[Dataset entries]

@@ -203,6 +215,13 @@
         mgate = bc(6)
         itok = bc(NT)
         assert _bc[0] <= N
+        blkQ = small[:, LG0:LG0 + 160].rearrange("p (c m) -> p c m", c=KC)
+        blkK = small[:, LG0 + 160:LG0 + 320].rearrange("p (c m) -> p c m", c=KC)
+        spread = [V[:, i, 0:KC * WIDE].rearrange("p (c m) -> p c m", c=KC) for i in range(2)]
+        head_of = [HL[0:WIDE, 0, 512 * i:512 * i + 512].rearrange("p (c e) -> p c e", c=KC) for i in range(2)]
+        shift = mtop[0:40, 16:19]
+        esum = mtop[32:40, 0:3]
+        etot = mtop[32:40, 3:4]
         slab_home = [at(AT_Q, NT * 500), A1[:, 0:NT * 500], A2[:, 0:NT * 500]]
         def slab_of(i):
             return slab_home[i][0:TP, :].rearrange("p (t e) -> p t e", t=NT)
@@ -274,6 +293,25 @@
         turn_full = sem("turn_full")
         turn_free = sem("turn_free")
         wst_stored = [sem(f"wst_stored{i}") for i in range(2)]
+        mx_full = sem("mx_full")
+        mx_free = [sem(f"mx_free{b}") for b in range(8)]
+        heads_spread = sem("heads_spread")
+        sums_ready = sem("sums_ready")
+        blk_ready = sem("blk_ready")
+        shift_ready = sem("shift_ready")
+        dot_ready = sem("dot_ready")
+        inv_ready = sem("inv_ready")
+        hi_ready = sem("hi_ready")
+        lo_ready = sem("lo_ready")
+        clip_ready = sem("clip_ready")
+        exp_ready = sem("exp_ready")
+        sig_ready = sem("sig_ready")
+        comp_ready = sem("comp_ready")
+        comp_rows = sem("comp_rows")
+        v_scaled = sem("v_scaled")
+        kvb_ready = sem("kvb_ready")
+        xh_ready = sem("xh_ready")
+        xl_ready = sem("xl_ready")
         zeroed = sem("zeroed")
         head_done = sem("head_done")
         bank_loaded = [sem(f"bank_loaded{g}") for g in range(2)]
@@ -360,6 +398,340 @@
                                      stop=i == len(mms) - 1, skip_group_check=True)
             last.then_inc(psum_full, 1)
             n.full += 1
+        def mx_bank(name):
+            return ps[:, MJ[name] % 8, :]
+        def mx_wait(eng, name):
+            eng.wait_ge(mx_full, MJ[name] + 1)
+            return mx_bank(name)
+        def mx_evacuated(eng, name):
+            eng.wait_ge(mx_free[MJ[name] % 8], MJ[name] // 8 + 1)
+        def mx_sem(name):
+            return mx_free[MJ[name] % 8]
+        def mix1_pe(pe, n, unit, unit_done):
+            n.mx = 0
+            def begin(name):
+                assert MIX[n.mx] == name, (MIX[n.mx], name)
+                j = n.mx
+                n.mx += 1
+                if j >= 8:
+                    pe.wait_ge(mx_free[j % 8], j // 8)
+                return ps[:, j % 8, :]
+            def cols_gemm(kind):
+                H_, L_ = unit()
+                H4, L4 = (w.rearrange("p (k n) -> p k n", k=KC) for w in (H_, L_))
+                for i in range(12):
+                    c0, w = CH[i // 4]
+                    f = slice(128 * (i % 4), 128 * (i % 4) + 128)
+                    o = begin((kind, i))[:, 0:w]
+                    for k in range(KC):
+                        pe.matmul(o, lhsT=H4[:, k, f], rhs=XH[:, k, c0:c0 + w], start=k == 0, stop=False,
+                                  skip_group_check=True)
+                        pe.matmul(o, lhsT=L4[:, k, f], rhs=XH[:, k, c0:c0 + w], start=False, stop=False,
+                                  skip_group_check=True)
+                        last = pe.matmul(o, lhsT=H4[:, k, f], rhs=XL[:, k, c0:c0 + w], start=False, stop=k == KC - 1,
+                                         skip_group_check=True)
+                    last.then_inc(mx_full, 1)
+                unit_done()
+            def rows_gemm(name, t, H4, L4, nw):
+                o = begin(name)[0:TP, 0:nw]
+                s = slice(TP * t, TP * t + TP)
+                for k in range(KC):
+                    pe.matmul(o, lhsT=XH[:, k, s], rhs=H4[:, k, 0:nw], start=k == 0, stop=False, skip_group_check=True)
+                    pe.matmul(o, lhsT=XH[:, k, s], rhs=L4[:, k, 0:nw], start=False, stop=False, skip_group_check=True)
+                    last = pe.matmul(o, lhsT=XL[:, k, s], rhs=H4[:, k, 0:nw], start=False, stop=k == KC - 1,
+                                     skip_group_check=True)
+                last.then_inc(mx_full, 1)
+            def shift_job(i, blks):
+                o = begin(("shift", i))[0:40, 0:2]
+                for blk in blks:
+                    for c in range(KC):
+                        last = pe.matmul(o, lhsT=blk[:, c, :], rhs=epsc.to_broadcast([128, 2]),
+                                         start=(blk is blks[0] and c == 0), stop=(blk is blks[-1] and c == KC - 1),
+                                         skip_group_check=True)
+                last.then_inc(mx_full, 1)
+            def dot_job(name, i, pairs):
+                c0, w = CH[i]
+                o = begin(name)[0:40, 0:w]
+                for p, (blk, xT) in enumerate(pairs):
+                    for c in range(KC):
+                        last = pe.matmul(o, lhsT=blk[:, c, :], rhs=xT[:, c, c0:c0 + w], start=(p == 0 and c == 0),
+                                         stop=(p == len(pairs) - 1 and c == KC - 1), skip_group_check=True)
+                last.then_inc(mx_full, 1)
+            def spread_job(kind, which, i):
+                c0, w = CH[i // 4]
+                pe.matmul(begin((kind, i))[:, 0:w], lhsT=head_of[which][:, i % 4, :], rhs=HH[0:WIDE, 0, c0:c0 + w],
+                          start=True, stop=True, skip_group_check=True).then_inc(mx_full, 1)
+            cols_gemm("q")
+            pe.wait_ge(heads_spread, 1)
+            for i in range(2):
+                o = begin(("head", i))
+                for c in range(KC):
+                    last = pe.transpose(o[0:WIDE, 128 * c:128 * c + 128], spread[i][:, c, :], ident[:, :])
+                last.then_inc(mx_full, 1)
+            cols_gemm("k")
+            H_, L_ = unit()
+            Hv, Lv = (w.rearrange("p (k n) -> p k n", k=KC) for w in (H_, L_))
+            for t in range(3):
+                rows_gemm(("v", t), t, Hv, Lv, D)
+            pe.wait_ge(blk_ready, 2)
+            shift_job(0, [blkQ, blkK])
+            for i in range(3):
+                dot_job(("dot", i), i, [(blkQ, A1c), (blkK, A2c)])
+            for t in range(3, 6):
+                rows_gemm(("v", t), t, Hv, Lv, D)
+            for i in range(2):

Instructions to follow ▸ Copy out all the lines of the records that include "mtop".

Task output ▸
+        shift = mtop[0:40, 16:19]
+        esum = mtop[32:40, 0:3]
+        etot = mtop[32:40, 3:4]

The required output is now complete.